Where Dinos had wanted direct-heated triodes and just 4 watts for his 107dB Avantgarde Trios, I wanted 25 watts for my 91dB Franck Tchang speakers. Already owning first-class 45 and 300B SETs and 130-watt KT88/6550 push-pull amps, it was time for the lowly EL84 to shine as brightly as she could.


Sasa's next email: "I have two ideas but am still thinking. I am making some 'harmonic analysis' between ECC99 and ECC81. The ratio between 2nd and 3rd harmonic favors the ECC81. This ratio directly influences the sound and is critical. It's about how the choice of driver tube for the output tubes influences the sound not just with its ability to drive via current, impedance and headroom but harmonic interactions." A week later, "the concept is coming along nicely but is challenging.


"Single-ended drive of ECC81 coupled by IT to four EL84s. Rectifier tube will probably be an indirect 5AR4 with 15-second delay of anode voltage, an EZ80 for the input tube and some perversions in the output transformer (I never before built something like this) but I hope that it will become the best-sounding  EL84 amp in the world, no joke."
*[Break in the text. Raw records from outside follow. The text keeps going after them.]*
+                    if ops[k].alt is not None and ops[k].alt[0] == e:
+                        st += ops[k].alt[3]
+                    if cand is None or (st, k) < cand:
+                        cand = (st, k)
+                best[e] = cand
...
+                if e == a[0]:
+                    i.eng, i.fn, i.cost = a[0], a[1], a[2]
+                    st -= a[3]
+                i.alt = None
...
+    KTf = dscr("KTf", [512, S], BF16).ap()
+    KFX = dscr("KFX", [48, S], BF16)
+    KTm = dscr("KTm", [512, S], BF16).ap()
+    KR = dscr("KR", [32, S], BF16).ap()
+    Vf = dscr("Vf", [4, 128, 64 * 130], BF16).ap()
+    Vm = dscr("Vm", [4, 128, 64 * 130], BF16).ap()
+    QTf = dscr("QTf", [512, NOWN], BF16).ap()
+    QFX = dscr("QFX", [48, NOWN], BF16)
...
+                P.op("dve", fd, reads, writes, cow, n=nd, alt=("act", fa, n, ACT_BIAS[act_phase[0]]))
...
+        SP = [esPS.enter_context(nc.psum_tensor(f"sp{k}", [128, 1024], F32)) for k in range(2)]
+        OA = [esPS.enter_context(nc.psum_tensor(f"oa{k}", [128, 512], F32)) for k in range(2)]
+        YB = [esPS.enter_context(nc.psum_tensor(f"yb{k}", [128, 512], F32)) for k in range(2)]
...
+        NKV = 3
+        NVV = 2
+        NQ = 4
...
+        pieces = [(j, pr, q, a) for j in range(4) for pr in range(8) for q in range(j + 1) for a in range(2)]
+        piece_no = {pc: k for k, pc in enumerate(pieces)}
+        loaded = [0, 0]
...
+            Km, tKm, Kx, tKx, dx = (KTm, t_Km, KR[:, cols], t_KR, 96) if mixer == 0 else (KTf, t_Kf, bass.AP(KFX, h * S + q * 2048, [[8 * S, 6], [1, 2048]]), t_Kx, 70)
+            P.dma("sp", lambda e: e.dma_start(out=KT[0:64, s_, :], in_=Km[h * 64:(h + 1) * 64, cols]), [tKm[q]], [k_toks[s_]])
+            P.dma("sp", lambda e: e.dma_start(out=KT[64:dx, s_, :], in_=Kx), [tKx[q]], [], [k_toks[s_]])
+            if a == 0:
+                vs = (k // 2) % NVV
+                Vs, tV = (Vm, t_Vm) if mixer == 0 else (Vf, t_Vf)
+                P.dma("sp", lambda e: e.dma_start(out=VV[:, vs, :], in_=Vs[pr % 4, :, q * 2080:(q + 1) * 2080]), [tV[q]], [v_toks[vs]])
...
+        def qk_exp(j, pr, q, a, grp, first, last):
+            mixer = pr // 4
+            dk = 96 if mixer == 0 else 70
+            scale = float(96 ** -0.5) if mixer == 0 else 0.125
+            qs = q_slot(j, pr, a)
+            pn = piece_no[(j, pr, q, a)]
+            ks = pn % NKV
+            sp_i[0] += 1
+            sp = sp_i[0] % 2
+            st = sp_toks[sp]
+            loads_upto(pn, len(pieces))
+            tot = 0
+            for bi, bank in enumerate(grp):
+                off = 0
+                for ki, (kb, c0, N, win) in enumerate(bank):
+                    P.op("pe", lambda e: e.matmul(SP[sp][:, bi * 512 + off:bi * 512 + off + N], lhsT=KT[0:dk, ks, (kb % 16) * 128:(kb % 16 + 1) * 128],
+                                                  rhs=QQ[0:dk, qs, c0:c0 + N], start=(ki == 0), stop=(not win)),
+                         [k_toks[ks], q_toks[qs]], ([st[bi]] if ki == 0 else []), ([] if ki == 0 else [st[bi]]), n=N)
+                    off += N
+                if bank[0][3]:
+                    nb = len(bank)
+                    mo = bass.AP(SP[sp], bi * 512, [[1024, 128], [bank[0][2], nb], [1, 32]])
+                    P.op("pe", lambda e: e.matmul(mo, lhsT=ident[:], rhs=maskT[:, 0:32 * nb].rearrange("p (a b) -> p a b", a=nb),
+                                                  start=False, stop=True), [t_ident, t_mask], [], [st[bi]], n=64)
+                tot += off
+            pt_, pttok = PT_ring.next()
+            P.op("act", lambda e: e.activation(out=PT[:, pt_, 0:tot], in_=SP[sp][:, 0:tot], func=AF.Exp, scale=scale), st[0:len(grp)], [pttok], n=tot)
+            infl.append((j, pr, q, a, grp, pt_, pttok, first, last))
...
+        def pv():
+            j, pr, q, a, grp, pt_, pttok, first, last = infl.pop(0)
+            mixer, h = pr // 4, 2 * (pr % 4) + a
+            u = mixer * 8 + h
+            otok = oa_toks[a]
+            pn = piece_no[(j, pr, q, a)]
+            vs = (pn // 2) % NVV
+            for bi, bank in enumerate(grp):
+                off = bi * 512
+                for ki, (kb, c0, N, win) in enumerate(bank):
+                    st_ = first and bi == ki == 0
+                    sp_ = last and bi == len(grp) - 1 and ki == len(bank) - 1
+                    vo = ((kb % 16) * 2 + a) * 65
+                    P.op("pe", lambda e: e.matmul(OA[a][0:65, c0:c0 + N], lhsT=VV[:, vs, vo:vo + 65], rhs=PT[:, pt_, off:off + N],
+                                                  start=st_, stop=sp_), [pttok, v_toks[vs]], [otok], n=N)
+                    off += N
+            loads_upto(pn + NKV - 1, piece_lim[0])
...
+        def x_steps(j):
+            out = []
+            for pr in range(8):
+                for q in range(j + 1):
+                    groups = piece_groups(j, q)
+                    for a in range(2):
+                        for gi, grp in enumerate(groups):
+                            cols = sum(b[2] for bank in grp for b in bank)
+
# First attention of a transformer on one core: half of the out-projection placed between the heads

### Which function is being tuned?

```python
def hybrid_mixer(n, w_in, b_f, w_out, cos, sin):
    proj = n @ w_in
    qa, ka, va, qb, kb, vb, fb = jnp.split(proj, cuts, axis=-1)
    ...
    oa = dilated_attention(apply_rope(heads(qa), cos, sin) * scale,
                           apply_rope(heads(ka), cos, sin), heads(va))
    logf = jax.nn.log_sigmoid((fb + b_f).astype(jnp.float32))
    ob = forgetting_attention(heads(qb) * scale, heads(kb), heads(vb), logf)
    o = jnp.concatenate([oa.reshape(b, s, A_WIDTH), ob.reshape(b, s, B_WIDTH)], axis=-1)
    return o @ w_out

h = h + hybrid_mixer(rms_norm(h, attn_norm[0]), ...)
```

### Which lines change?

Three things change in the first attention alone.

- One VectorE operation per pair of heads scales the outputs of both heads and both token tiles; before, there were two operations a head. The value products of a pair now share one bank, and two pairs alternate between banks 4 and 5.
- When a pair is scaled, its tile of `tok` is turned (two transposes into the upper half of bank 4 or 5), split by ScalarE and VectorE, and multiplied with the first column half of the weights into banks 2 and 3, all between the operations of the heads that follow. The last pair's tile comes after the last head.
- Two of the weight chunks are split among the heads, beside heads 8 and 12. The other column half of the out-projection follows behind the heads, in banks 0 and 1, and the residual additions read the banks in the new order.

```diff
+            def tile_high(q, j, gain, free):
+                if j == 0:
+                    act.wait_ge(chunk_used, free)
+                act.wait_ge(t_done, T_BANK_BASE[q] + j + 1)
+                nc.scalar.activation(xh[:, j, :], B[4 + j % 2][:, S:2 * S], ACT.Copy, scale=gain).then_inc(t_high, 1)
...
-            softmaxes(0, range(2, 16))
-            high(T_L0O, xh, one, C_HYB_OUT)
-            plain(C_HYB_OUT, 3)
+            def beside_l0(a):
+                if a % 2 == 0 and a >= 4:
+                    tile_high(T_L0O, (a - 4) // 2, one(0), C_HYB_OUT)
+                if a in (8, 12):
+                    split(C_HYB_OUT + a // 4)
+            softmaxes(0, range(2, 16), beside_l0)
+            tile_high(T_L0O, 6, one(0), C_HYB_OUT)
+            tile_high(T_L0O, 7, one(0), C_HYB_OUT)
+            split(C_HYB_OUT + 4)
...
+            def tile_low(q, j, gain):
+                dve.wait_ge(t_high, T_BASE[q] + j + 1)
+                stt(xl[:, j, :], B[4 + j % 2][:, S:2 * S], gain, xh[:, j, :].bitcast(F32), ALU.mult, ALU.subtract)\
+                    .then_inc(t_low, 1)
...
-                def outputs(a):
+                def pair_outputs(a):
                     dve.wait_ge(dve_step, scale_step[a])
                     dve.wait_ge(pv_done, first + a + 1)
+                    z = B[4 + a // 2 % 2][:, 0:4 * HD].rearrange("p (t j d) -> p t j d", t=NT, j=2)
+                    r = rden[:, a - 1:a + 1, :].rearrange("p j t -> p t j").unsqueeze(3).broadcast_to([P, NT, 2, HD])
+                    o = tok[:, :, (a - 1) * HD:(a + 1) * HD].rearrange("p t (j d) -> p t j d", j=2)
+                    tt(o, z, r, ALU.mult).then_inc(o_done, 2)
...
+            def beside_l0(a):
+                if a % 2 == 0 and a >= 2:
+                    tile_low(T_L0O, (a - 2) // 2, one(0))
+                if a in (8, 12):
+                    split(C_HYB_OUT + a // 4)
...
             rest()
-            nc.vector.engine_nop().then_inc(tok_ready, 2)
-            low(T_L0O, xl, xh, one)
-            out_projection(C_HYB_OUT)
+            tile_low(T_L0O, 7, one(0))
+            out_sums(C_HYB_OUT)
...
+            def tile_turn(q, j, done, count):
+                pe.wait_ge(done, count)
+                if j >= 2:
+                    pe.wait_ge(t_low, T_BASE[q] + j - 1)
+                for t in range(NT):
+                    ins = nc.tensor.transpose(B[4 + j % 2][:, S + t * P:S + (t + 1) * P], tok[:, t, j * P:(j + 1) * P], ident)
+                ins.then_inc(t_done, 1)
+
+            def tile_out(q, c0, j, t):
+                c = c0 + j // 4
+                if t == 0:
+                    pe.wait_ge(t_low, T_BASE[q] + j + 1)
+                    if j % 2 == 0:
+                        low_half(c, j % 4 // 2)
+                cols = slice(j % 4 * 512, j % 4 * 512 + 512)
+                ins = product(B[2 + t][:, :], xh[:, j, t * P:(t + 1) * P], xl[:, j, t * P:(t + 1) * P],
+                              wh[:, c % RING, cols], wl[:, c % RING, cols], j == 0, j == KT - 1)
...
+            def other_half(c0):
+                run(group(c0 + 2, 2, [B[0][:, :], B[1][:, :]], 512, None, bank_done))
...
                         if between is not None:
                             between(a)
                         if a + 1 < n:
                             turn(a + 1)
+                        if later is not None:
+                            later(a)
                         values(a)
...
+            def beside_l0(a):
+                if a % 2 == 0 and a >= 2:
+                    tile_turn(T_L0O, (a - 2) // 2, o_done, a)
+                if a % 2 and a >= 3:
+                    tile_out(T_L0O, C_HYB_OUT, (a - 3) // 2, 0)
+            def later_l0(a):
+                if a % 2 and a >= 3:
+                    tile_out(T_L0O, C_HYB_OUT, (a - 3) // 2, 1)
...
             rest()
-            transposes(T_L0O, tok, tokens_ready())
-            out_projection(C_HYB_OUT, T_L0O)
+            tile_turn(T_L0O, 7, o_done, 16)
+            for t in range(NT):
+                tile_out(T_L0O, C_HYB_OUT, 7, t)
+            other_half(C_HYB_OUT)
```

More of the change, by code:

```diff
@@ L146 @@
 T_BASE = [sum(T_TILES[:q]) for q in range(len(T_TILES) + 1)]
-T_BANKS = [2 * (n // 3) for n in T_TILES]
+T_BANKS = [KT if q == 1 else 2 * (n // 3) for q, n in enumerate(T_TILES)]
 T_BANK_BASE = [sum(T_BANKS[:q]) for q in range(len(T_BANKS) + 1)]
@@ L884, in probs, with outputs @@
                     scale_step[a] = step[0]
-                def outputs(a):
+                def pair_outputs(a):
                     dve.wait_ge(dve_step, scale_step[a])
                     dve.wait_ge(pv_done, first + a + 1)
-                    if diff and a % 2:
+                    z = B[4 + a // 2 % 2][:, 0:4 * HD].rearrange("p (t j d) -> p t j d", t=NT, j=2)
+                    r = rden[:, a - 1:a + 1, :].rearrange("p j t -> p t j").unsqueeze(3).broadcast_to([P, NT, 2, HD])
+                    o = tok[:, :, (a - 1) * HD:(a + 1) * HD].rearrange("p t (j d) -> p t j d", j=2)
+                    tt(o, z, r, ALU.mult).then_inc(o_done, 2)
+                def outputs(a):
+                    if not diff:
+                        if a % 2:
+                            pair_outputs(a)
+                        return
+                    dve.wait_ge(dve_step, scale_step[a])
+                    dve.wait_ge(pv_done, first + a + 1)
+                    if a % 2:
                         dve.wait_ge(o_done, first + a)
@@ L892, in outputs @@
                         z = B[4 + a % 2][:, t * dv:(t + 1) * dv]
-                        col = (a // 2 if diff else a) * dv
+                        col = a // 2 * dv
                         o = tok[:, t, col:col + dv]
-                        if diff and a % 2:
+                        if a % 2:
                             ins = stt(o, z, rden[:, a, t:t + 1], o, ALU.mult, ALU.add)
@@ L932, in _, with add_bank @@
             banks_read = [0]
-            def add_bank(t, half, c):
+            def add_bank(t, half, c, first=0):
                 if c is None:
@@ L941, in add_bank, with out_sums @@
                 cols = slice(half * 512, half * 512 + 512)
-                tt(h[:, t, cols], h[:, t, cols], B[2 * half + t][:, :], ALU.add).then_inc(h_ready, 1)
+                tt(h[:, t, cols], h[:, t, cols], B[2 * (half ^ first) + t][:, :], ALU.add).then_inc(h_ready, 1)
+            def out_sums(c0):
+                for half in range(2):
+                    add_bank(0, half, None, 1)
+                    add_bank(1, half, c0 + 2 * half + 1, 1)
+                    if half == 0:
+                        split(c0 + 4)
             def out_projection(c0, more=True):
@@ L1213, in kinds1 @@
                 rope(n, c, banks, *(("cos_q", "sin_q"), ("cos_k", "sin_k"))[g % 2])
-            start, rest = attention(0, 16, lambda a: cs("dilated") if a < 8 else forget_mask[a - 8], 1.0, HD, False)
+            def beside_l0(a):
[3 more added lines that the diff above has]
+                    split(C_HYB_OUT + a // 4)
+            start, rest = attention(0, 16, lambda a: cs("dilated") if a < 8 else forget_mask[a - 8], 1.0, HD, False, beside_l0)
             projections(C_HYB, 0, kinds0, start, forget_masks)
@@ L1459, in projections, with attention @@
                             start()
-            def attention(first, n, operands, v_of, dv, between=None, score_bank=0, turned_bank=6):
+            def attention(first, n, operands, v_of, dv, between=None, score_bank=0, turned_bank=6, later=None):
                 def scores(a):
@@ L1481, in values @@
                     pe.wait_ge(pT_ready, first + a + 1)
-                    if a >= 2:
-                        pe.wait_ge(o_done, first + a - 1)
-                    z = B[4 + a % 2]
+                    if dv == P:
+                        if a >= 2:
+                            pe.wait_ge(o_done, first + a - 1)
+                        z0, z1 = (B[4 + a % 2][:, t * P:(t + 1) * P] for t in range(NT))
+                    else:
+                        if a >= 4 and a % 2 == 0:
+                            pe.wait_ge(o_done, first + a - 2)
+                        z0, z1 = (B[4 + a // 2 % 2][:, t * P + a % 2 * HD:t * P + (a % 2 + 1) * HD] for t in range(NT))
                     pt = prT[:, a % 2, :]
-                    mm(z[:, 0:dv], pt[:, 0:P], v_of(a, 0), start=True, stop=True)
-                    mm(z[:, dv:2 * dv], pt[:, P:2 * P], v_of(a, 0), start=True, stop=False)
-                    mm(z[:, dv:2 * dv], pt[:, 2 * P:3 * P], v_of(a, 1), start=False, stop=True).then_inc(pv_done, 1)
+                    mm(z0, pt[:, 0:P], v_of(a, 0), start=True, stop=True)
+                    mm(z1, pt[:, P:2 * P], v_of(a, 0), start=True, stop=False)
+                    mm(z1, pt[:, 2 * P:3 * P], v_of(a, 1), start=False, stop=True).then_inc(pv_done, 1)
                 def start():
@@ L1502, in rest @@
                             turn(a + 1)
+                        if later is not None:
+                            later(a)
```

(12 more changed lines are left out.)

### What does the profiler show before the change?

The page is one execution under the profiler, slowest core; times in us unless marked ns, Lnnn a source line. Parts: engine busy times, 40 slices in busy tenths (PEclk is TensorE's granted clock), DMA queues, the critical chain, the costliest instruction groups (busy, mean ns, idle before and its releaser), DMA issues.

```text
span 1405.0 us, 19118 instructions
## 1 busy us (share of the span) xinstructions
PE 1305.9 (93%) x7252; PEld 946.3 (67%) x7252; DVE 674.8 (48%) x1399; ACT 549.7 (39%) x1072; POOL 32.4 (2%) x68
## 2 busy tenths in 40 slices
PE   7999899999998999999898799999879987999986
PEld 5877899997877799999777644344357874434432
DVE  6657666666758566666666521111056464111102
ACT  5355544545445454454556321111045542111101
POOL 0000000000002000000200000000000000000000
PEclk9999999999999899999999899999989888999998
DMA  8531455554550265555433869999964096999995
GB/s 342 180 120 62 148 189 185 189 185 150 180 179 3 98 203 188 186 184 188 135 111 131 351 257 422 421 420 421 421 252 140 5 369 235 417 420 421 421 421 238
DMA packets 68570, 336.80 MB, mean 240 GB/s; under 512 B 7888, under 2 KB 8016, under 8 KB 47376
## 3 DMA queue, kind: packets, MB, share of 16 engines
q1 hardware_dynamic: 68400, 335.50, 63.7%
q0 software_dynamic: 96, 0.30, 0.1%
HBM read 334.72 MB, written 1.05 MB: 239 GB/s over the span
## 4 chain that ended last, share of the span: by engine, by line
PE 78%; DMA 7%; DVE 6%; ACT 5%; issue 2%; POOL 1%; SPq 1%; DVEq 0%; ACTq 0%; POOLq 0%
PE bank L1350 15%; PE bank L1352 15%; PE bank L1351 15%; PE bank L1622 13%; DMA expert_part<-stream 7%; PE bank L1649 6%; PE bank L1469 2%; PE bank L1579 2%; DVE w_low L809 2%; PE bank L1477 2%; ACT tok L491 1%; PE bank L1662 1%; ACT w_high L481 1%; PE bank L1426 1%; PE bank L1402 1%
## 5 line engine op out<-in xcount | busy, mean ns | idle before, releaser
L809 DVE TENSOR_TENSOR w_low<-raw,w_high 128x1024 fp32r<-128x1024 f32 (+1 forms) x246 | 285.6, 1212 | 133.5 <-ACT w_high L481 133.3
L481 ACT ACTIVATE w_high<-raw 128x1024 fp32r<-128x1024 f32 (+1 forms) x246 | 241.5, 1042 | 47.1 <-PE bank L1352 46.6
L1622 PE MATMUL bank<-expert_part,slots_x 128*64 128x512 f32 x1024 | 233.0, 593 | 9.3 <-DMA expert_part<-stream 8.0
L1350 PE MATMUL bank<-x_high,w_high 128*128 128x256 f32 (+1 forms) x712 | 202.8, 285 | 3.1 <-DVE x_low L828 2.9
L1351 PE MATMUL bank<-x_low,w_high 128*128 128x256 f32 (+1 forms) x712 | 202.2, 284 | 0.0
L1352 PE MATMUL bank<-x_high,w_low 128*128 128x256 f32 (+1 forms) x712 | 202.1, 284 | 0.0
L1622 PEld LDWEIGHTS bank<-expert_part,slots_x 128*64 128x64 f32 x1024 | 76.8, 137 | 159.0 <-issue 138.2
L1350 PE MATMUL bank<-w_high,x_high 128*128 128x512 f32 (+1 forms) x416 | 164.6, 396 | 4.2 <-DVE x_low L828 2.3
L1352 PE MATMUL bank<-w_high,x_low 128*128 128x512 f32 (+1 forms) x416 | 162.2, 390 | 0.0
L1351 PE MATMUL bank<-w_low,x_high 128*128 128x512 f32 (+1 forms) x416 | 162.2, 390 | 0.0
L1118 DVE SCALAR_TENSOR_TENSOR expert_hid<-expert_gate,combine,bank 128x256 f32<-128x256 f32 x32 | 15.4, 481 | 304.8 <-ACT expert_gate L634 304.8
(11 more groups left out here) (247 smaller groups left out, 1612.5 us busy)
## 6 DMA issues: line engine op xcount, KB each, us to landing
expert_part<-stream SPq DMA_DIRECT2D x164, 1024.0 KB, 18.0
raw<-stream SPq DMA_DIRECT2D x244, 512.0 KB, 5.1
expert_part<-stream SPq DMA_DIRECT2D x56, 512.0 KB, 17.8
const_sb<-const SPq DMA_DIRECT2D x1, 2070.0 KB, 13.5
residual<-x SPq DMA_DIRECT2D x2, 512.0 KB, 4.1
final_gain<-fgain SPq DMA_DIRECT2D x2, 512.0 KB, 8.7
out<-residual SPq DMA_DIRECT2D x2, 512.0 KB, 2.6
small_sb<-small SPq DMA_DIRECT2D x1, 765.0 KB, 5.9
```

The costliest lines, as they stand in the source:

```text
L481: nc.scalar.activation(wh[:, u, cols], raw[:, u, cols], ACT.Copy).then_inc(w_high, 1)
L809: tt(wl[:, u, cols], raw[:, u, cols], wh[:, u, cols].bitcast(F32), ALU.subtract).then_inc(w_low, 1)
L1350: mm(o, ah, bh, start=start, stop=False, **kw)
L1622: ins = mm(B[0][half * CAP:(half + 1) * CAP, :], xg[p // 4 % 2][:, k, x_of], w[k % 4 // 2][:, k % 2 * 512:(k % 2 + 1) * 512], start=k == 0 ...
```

During our visit to Renaissance Audio in Bergen/Norway, I had opportunity to speak with Sasa in person. He explained a few of the planned transformer perversions which would require more than the customary number of windings on both the output and interstage iron. What those windings accomplish, exactly, shall remain a secret. Suffice to say that Sasa believes this has never been done before - and he isn't prone to exaggeration. (And yes, some questions as the one below which I simply had to insert as a photo caption are just too silly to be dignified by anything but silence.)



Sasa also presented me with a very attractive idea for a finish - white piano lacquer with a thick nickel plating for the metal parts. He was very excited about this. Remembering how well nickel wears versus chrome from my clarinet keys, I could see how this proposition would lend itself to an entirely new line of upscale Trafomatic models of which the Kaivalya monos would eventually end up simply having been the first. It only made sense to turn this project into formal production beyond a single commission pair. I loved the whole idea. Sasa also confirmed the basic layout of my earlier sketch. He simply would relocate the taller 5AR4 rectifier behind the three transformer cans close to the IEC power inlet. This would leave the ECC81 and EZ80 front row center and the two Russian military 6P14P-EV behind each other flanking the driver and small rectifier on either side. With all frontal valves being of similar height and girth, they'd also look good together.


The day after we returned from Bergen, a quick e-mail note from Mladenovac announced that Sasa and team were already working on the first prototype of the interstage transformer, with the equivalent output transformer proto due the next day. Besides impedance conversion and perfectly matched phase splitting to turn the single-ended driver stage into a push-pull feed for the output bottles, the IT would also be responsible for the harmonic matching between the ECC81 and 6P14Ps. How could transformer windings tweak THD parameters? Sasa explained it and how he'd do many iterative listening sessions while unwinding specific interstage sections in single turns. That's how critical he expected the tolerances would have to be to hit upon that magic spot.